Step 3: Upload sample models from local directory to a repository
Instance(Nodes)
Install the SDK and push the model repository.
pip install e2enetworks
Import the SDK and upload the model:
from e2enetworks.cloud import tir
model_repo_client = tir.Models()
model_repo = model_repo_client.create(name='test-triton', model_type='triton')
model_repo_client.push_model(model_path='./model-dir', prefix='', model_id=model_repo.id)
Local
Install the SDK:
pip install e2enetworks
Then, in a Python shell:
from e2enetworks.cloud import tir
tir.init(api_key="<your-api-key>", access_token="<your-access-token>")
model_repo_client = tir.Models()
model_repo = model_repo_client.create(name='test-triton', model_type='triton')

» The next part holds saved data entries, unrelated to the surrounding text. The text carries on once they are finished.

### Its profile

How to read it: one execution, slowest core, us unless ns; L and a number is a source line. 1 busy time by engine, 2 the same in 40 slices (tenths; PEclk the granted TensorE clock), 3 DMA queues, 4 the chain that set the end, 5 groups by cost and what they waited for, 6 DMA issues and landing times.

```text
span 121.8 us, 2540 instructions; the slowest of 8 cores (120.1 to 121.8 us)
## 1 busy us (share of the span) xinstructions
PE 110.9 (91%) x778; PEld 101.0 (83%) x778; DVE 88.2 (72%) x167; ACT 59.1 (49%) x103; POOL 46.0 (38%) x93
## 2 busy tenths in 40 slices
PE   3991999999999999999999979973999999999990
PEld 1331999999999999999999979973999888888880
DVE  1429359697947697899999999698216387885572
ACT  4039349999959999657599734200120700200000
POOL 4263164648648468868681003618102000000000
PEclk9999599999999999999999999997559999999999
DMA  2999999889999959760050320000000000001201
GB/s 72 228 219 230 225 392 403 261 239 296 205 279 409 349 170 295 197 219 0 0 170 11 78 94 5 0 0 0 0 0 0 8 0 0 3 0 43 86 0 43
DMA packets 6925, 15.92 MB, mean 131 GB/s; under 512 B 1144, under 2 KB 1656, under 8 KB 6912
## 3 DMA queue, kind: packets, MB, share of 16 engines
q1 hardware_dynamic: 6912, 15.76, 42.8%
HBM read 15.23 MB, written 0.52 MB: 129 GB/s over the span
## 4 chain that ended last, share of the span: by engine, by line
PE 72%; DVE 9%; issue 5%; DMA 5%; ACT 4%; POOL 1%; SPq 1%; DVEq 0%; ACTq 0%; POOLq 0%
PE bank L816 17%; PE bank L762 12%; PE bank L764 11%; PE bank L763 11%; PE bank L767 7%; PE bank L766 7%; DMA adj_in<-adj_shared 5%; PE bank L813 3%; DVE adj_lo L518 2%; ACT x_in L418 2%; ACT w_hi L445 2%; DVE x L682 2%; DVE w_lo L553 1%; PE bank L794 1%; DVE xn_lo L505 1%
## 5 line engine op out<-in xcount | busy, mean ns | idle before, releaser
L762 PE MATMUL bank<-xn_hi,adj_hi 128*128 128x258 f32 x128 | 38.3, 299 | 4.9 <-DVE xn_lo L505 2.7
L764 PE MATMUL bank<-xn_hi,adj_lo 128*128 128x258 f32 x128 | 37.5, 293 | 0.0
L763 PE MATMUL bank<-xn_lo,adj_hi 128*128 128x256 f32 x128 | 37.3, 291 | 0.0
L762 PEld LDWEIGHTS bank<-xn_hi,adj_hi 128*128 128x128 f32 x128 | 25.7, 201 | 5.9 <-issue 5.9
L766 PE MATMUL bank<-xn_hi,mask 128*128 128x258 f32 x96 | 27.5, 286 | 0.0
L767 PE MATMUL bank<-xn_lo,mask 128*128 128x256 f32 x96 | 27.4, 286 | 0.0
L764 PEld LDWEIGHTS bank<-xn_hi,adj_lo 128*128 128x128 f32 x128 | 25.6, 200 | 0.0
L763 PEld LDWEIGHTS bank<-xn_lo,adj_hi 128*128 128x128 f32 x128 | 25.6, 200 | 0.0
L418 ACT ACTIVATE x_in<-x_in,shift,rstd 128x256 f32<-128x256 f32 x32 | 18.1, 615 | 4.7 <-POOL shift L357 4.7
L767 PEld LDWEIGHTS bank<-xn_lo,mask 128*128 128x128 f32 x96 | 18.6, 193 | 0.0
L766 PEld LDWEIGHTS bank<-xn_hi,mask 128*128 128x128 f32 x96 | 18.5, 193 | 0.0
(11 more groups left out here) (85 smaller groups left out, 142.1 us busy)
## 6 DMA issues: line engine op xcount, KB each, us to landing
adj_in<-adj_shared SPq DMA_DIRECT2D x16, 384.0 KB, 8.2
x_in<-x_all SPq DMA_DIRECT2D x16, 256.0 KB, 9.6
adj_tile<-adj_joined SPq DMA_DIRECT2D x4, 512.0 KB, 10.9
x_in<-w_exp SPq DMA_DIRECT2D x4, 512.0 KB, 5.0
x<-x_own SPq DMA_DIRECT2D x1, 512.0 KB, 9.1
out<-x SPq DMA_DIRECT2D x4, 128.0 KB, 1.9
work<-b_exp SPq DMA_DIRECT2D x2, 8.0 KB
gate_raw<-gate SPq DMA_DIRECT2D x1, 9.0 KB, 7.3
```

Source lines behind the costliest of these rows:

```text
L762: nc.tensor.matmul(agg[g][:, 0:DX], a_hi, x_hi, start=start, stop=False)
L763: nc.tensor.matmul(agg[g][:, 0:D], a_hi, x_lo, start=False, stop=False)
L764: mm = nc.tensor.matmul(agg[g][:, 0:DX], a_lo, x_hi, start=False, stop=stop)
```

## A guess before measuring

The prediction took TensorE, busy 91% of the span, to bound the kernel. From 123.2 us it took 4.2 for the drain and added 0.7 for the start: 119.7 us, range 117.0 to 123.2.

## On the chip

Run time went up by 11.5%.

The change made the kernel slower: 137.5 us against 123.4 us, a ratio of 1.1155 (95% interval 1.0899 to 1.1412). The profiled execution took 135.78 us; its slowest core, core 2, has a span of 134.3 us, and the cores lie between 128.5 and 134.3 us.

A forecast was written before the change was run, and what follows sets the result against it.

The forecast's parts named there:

model_repo_client.push_model(model_path='./model-dir', prefix='', model_id=model_repo.id)
Step 4: Create a model endpoint to access the model over REST/gRPC
Dashboard
Use the Dashboard to create the endpoint:
- Go to Model Endpoints in Inference.
- Click Create Endpoint.
- Choose Nvidia Triton as the framework and click Continue.
- Select a GPU or CPU plan.
- Enter a name for your endpoint (optional).
- Select the model repository you uploaded in Step 3.
- Click Finish to launch the model endpoint server.
- Wait for the endpoint to reach Ready state.
Using SDK
You can also perform these steps using Python SDK in a Jupyter notebook or shell:
endpoint_client = tir.EndPoints()
endpoint = endpoint_client.create(endpoint_name='test-triton-simple', framework='triton', plan='CPU-C3-4-8GB-0', model_id=model_repo.id)
endpoint_client.get(id=endpoint.id)
Step 5: Use Triton client to call the model endpoint
Install Triton client:
pip install tritonclient[http]
Set authentication header and endpoint URL:
headers = {'Authorization': 'Bearer <your-auth-token>'}
endpoint_url = 'infer.e2enetworks.net/project/<project-id>/endpoint/<endpoint-id>/'
Run the following code to perform inference:
Click to expand code
import tritonclient.http as httpclient
from tritonclient.http import InferenceServerClient
import gevent.ssl as ssl
import numpy as np
triton_client = InferenceServerClient(
url=endpoint_url,
verbose=False,
ssl=True,
ssl_options={},
insecure=False,
ssl_context_factory=ssl.create_default_context,
)
model_name = "simple"
input0_data = np.arange(start=0, stop=16, dtype=np.int32)
input0_data = np.expand_dims(input0_data, axis=0)
input1_data = np.full(shape=(1, 16), fill_value=-1, dtype=np.int32)
inputs = []
outputs = []
inputs.append(httpclient.InferInput("INPUT0", [1, 16], "INT32"))
inputs.append(httpclient.InferInput("INPUT1", [1, 16], "INT32"))
inputs[0].set_data_from_numpy(input0_data, binary_data=False)
inputs[1].set_data_from_numpy(input1_data, binary_data=True)
outputs.append(httpclient.InferRequestedOutput("OUTPUT0", binary_data=True))
outputs.append(httpclient.InferRequestedOutput("OUTPUT1", binary_data=False))
query_params = {"test_1": 1, "test_2": 2}
results = triton_client.infer(
model_name,
inputs,
outputs=outputs,
query_params=query_params,
headers=headers,
)
print(results)
Troubleshooting and operations guide
Model updates
- Push updated model and configuration files to the repository.
- Restart the model endpoint.
It automatically reloads the new model when the container restarts.
Metrics and logging
Monitor resource usage (CPU/GPU, memory) and inference metrics like QPS, P99 latency, etc., through the dashboard.
Autoscaling
Configure autoscaling to scale replicas dynamically based on demand. Scaling depends on available resources.
Multi-model support
It supports running multiple models on a single GPU. Explicit per-endpoint model loading/unloading is not yet supported.
Frequently asked questions
Can I use Triton to deploy LLMs?
Yes. Use TensorRT-LLM or vLLM server.
Does Triton support batching and streaming?
Yes. Refer to Triton Client Examples for advanced use cases like async, streaming, and decoupled inference.